_Dataset items:_
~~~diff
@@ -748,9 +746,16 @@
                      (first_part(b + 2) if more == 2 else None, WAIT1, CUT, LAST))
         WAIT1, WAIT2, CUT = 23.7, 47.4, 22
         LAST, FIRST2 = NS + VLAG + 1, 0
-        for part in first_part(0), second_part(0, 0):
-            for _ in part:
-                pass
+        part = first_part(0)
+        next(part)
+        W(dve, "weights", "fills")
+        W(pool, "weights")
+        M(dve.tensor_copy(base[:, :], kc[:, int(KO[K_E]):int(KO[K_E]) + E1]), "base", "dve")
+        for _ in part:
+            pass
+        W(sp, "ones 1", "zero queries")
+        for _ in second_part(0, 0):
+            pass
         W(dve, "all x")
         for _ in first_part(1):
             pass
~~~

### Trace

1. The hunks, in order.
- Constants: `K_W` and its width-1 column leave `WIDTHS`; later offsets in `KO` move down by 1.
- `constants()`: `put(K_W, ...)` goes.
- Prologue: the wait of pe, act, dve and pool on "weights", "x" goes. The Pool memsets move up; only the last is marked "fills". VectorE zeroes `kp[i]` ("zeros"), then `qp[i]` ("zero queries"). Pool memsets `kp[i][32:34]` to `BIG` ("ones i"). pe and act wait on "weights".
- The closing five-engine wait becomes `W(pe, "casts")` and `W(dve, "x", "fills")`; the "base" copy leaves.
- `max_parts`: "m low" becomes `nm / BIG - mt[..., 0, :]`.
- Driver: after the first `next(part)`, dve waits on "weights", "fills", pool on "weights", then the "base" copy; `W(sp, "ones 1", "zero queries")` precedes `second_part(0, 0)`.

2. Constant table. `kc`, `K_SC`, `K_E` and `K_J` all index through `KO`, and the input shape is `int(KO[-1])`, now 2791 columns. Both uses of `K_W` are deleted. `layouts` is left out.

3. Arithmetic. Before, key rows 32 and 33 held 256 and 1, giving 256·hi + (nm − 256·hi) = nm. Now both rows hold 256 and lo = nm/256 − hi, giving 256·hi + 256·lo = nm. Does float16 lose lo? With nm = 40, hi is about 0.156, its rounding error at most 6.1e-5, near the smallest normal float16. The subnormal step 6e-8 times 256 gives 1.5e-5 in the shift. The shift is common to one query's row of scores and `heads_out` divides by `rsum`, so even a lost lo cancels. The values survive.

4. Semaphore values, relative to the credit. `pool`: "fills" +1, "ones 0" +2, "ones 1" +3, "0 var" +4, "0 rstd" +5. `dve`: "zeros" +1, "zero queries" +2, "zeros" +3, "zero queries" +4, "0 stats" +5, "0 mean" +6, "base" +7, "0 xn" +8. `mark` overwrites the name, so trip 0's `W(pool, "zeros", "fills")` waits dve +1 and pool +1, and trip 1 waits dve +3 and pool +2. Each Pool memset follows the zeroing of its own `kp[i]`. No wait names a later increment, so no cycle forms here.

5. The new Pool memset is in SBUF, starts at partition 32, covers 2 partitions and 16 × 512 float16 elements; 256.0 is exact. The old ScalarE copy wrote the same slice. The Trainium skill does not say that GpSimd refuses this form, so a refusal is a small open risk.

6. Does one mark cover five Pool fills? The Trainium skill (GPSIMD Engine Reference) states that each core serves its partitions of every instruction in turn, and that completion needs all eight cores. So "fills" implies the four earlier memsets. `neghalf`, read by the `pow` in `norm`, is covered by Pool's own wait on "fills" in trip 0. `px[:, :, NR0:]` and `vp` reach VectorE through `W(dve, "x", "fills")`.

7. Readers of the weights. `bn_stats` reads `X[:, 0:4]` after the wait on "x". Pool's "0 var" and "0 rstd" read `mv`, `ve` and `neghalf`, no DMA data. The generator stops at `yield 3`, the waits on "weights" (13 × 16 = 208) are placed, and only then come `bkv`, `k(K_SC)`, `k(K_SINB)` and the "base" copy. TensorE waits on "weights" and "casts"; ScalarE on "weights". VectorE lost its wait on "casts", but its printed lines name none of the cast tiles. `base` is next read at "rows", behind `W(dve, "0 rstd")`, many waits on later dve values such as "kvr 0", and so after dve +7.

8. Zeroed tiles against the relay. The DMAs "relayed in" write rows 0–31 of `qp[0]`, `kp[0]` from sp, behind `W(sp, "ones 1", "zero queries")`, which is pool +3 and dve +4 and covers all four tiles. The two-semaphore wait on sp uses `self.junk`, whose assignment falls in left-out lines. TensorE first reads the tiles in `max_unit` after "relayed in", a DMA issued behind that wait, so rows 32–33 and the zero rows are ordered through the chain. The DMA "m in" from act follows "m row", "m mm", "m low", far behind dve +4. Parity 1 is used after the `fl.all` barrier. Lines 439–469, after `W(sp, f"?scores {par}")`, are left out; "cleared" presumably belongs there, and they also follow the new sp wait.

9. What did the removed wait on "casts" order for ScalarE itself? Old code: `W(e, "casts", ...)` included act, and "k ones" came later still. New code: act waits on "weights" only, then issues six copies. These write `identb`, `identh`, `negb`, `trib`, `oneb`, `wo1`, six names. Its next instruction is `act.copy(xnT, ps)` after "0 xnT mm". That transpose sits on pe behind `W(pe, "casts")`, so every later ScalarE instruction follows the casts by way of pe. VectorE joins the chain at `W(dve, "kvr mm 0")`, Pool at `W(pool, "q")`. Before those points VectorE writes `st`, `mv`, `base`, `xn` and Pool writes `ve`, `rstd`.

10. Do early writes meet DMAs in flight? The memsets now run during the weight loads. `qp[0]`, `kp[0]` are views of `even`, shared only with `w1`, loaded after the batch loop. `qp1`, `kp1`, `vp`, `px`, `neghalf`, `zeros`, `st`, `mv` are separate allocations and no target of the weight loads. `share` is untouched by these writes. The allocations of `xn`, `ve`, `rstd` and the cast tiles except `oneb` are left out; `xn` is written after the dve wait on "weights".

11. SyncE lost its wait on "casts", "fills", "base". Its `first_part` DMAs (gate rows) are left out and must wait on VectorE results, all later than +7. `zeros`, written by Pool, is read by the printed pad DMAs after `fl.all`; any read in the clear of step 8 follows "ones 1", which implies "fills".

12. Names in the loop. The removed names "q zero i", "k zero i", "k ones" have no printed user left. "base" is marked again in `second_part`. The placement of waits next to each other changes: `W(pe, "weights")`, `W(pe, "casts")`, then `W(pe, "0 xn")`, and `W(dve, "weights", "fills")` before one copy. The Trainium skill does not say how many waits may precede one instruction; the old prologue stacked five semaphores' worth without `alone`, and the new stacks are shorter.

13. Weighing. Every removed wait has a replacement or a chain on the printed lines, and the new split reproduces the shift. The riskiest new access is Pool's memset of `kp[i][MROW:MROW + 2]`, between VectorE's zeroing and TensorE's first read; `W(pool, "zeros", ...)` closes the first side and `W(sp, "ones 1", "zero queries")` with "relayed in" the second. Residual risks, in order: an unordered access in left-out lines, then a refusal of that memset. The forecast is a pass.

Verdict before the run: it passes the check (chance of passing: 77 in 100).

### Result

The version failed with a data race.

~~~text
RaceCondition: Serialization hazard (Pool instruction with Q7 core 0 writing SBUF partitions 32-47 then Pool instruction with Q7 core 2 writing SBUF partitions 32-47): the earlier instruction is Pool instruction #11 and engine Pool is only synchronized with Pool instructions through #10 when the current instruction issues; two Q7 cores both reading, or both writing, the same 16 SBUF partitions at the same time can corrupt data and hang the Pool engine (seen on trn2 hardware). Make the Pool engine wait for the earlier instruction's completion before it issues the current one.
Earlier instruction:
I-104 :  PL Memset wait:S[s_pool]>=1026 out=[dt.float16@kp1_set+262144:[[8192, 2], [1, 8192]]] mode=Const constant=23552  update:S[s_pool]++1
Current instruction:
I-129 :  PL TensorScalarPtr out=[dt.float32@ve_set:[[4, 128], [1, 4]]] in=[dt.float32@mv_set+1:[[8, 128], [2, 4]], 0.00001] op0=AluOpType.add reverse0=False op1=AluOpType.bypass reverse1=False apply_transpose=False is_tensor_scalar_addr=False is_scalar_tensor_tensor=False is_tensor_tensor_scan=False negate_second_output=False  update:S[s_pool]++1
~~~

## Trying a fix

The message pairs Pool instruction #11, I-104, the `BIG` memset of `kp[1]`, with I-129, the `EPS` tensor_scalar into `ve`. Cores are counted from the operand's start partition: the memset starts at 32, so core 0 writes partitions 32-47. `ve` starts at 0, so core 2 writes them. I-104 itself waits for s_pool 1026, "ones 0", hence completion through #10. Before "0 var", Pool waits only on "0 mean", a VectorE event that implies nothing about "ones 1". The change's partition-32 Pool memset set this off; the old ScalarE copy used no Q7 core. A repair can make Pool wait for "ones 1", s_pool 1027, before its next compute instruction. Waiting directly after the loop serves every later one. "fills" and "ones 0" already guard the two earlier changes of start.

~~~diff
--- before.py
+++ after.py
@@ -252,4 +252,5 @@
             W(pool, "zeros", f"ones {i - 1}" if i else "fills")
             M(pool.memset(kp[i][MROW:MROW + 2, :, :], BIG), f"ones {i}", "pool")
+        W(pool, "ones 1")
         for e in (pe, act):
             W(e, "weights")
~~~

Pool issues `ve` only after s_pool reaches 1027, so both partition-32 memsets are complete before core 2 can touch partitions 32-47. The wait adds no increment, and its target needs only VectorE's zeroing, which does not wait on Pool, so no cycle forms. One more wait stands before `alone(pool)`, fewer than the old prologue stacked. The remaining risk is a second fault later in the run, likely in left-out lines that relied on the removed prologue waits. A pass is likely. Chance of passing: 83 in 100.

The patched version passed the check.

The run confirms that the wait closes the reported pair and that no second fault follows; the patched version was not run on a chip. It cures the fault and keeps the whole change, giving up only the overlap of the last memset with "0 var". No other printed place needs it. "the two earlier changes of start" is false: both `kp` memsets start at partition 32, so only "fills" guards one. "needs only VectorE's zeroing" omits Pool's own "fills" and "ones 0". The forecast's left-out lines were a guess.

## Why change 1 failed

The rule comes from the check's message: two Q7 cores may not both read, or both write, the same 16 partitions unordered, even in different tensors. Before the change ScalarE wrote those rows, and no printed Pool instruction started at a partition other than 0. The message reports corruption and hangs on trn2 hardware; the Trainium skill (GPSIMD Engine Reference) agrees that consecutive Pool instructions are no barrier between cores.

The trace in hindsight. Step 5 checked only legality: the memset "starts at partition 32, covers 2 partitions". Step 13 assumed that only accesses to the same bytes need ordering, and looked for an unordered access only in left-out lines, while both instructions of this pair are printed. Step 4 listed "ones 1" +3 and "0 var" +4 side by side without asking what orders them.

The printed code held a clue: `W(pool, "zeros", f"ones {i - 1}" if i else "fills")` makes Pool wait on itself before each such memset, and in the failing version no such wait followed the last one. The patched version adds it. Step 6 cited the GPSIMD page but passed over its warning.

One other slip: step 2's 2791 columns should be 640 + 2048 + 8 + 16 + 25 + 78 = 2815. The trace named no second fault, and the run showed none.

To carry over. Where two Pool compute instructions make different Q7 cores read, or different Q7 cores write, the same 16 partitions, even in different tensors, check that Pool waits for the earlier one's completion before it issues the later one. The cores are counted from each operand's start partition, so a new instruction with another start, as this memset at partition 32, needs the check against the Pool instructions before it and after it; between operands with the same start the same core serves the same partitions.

_Directions for this task:_ Copy each line of the data that contains the word "becomes".

_Written response:_
- The closing five-engine wait becomes `W(pe, "casts")` and `W(dve, "x", "fills")`; the "base" copy leaves.
- `max_parts`: "m low" becomes `nm / BIG - mt[..., 0, :]`.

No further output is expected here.